> [Task brief]:
Filter by the string "before": return the lines of the material that contain it.

> [Entries shown]:
══════════════════════════════

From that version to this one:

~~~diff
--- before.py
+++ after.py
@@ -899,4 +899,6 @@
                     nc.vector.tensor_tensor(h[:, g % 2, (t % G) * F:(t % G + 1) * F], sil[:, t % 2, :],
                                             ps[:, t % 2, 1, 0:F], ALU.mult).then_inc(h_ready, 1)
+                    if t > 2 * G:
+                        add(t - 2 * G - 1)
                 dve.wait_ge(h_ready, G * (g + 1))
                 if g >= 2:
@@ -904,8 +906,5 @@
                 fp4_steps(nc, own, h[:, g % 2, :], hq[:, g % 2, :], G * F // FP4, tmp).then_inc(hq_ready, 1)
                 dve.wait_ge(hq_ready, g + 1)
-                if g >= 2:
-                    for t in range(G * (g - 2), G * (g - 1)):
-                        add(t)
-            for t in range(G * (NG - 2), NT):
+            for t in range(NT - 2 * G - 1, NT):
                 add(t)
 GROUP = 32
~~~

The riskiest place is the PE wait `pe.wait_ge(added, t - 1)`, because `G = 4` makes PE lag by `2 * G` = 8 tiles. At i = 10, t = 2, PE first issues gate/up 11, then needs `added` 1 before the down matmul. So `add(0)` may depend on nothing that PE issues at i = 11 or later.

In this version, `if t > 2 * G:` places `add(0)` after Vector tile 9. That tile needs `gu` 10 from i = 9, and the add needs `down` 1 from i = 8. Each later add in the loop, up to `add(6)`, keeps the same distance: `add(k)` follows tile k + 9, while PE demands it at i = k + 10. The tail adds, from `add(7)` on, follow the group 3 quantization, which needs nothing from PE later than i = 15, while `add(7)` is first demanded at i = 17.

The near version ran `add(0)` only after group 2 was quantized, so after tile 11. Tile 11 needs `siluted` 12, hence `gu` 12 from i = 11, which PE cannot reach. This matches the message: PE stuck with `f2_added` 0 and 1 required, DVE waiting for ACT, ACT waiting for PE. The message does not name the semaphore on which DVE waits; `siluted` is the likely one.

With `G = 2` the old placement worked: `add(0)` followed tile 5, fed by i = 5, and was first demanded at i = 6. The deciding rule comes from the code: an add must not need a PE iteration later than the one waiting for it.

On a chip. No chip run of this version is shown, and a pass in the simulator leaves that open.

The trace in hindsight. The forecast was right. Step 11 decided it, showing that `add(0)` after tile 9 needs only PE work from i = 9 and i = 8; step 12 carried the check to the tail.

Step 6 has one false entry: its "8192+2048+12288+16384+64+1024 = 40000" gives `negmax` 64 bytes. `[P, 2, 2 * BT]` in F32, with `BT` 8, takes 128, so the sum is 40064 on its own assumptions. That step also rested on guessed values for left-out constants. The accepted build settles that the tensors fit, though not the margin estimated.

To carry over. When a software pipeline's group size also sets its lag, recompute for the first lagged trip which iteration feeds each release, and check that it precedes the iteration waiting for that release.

══════════════════════════════

> [Response]:
--- before.py
The riskiest place is the PE wait `pe.wait_ge(added, t - 1)`, because `G = 4` makes PE lag by `2 * G` = 8 tiles. At i = 10, t = 2, PE first issues gate/up 11, then needs `added` 1 before the down matmul. So `add(0)` may depend on nothing that PE issues at i = 11 or later.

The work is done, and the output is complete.